She left out the fact that, in their haste to save her life, the elves had been unable to preserve her ability to bear children. Ash and Frerin would be the only ones she would ever have. She bore no animosity toward Thorin for that. Had everything gone perfectly, utterly flawless, and she'd had the boys in Erebor they still would have been far too big, her own body far too small. In all likelihood the outcome would have been little different, might have been worse, in fact, as the dwarves didn't have the benefit of centuries of experience with difficult births and medical techniques. Had she had them in Erebor she could have died so, in that respect at least, Thorin had done her a favor in a twisted sort of way.

"But if I had-"

"You didn't," Bilba cut in, "which makes any speculation simply that, speculation. Stop trying to blame yourself for everything, Thorin. It's greedy. I could have told you. I was in Mirkwood after all. What were you going to do? March on Thranduil to try and get at me?"

She'd actually feared exactly that at one time but, now, looking back on it with a clear and unclouded mind the entire thing seemed ludicrous. Yavanna, why hadn't she figured it out? So much could have been different.

She laughed suddenly, realizing she was repeating the exact words Thorin had said to her. He'd once told her they were a matched pair, she was beginning to see just how right he was.

"What I'm trying to get at," she said, "is that now that I can think clearly, now that the paranoia is gone, I find there's little anger underneath it." She stood up and moved to stand before him where he was still seated, holding Frerin. She cradled Ash in her arms and locked eyes with Thorin. "The realization I was so strongly influenced by a magical object, as you were, also gives me sympathy for what you went through." He opened his mouth to protest but she rushed on, cutting him off before he could. "I know it doesn't excuse you for what you did after but going by what your life has been to this point, how you treated me on the journey, as well as the fact you went to such lengths to come and seek forgiveness…" She gave a faint smile. "The truth is I forgave you a long time ago, Thorin. I just wasn't able to fully see it until that cursed ring was gone. The braid, and Erebor, are yours. Return to her in good faith as her King. You've more than earned it."
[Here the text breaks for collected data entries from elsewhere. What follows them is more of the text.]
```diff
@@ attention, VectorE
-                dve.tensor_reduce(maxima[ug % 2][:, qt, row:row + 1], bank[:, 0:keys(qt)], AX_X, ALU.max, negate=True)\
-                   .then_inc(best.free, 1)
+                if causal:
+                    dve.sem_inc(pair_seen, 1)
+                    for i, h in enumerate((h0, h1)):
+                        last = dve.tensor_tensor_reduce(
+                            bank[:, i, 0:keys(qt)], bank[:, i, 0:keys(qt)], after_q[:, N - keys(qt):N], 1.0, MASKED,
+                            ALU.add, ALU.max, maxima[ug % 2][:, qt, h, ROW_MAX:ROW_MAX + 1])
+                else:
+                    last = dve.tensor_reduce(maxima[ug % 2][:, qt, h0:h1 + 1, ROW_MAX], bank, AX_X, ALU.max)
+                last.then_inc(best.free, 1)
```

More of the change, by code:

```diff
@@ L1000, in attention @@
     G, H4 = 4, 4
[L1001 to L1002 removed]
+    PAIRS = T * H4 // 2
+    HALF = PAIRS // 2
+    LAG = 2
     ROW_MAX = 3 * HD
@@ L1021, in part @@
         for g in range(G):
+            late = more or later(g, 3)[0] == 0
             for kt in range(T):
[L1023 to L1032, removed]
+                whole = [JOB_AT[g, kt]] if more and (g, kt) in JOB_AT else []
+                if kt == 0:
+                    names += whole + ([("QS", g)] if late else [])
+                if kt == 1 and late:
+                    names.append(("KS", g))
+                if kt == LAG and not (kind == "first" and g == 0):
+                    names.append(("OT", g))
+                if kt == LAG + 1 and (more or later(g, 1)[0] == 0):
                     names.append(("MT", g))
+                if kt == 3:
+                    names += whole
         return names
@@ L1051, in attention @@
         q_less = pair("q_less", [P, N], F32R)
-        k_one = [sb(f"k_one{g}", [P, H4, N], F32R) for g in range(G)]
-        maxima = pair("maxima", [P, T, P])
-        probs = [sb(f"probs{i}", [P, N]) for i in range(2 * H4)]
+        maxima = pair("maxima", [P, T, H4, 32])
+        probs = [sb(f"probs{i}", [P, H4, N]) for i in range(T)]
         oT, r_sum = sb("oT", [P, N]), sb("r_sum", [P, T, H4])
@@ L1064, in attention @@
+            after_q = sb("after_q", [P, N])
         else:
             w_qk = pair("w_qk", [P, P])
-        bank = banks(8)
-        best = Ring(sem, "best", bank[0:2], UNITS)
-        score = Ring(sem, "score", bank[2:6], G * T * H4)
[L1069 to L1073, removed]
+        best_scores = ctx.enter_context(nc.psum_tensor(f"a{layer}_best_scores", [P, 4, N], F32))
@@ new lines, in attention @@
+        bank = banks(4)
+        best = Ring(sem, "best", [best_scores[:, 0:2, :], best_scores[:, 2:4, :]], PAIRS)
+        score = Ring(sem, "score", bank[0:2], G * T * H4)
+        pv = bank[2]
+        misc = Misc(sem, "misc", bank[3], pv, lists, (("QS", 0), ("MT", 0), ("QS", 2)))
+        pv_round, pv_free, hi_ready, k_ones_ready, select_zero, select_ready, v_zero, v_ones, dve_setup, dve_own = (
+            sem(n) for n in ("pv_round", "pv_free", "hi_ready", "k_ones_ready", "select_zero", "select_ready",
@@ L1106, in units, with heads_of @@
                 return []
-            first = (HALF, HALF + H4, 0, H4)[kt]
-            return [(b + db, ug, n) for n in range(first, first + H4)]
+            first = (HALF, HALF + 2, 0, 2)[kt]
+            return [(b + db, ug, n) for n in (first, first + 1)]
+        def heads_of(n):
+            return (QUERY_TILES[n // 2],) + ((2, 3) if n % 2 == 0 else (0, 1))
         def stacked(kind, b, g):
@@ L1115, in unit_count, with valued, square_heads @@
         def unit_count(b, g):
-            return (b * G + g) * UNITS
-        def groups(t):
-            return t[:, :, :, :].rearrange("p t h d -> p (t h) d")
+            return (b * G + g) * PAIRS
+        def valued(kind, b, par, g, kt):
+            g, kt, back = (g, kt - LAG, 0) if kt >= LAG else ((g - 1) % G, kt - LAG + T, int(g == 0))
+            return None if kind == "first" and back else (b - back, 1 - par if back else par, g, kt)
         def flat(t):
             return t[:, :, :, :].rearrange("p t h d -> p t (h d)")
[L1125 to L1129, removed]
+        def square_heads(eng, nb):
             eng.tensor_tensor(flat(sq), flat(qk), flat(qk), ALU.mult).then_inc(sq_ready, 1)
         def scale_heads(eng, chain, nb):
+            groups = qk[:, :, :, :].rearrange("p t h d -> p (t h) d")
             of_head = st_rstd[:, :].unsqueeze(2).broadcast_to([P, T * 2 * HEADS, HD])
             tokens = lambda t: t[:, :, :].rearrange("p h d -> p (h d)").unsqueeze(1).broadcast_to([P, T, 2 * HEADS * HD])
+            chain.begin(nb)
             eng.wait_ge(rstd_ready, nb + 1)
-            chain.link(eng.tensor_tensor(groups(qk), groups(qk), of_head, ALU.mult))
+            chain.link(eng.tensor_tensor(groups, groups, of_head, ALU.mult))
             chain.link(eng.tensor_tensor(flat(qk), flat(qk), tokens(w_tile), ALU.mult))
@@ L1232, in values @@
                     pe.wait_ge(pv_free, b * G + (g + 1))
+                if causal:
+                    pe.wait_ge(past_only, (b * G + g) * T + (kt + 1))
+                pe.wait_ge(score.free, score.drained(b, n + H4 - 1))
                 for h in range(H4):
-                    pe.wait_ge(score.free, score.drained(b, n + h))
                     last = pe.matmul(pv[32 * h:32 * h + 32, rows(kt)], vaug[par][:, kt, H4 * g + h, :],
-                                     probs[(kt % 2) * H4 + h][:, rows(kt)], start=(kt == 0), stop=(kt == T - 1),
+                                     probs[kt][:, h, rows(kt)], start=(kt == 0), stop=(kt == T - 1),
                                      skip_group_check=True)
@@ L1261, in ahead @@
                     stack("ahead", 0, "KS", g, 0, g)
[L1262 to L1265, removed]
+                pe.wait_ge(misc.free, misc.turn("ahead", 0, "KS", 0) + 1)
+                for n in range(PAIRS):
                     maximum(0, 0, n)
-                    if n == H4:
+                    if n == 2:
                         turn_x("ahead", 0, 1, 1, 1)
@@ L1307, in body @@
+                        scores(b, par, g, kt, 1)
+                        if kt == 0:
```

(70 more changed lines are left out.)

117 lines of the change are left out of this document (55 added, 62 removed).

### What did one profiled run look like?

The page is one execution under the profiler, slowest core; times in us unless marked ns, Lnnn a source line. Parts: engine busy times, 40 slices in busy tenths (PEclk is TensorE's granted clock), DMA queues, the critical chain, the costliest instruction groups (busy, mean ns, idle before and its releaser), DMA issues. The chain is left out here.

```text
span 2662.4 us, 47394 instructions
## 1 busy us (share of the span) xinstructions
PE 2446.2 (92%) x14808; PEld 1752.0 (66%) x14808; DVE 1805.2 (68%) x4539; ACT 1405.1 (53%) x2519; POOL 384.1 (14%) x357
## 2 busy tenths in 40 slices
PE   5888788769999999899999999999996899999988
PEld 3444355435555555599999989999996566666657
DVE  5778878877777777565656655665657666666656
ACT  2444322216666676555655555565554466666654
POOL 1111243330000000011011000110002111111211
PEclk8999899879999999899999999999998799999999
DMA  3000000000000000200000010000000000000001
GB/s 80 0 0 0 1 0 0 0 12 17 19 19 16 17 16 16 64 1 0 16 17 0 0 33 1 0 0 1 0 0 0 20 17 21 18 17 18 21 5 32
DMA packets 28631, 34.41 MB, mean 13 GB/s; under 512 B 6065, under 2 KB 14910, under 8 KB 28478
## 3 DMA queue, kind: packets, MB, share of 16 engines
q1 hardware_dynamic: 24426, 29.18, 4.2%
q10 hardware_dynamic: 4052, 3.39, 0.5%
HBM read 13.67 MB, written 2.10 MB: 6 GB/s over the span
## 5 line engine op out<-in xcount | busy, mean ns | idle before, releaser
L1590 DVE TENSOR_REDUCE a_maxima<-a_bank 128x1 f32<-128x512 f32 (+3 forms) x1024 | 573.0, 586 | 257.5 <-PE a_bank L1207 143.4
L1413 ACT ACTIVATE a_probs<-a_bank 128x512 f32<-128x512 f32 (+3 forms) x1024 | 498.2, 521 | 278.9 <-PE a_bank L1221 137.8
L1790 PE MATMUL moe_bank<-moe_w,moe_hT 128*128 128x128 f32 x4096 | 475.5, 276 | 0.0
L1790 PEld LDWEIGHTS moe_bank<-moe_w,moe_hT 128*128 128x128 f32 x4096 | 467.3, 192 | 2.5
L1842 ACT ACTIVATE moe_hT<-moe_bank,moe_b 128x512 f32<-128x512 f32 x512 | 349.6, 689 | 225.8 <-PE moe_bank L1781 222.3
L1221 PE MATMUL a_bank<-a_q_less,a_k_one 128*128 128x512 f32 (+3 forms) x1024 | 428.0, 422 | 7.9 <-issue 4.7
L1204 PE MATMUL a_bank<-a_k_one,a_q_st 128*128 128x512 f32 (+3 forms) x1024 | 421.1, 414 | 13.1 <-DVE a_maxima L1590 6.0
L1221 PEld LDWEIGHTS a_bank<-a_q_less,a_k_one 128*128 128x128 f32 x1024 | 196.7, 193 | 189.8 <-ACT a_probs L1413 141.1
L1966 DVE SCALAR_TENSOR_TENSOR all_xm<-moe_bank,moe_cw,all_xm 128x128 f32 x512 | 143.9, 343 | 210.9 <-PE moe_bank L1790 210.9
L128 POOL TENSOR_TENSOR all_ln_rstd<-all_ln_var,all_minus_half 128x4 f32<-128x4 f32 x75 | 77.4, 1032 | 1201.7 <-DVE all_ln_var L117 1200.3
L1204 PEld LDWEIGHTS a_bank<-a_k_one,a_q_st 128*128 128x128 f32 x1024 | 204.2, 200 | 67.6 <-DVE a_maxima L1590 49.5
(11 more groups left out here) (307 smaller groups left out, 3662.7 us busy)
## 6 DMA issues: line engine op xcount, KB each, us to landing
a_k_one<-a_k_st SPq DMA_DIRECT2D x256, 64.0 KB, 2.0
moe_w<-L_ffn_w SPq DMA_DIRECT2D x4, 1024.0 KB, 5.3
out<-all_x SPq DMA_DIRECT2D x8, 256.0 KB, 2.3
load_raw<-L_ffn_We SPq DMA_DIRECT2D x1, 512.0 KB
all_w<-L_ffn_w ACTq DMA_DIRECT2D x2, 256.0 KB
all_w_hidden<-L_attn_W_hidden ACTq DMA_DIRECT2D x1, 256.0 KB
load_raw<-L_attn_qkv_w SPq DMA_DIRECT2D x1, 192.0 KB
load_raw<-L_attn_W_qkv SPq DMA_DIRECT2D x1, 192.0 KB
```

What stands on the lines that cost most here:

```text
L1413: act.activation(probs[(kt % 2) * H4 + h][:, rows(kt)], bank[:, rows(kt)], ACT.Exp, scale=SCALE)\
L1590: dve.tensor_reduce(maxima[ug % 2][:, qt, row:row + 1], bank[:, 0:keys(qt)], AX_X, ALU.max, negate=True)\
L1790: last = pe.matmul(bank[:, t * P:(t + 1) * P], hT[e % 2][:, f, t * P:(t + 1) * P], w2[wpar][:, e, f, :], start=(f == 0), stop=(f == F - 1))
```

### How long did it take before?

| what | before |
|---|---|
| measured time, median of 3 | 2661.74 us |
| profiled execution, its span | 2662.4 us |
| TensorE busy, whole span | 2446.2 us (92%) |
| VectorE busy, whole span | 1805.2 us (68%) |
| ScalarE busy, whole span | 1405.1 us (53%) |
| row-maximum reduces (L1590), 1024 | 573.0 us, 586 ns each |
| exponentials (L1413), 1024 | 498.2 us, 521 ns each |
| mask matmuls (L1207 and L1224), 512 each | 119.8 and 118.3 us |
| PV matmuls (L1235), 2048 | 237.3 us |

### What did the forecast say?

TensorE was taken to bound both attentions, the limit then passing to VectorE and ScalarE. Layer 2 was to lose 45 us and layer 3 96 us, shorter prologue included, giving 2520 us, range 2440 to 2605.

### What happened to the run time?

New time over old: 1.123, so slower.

He was staring at her, literally stunned speechless which, for Thorin Oakenshield, was a big thing indeed. Bilba turned away and went to put Ash back down. Her burst of energy had proven short lived and was quickly waning. As she leaned over the crib she said, "Having my forgiveness, as well as returning Erebor to Fili, should go far to break the ice between you, him and Kili as well. I can't guarantee they'll forgive you immediately but it'll put you on the path."

"And what about you?" His voice said, cutting through the shadows separating them. "Will you return to Erebor with me?"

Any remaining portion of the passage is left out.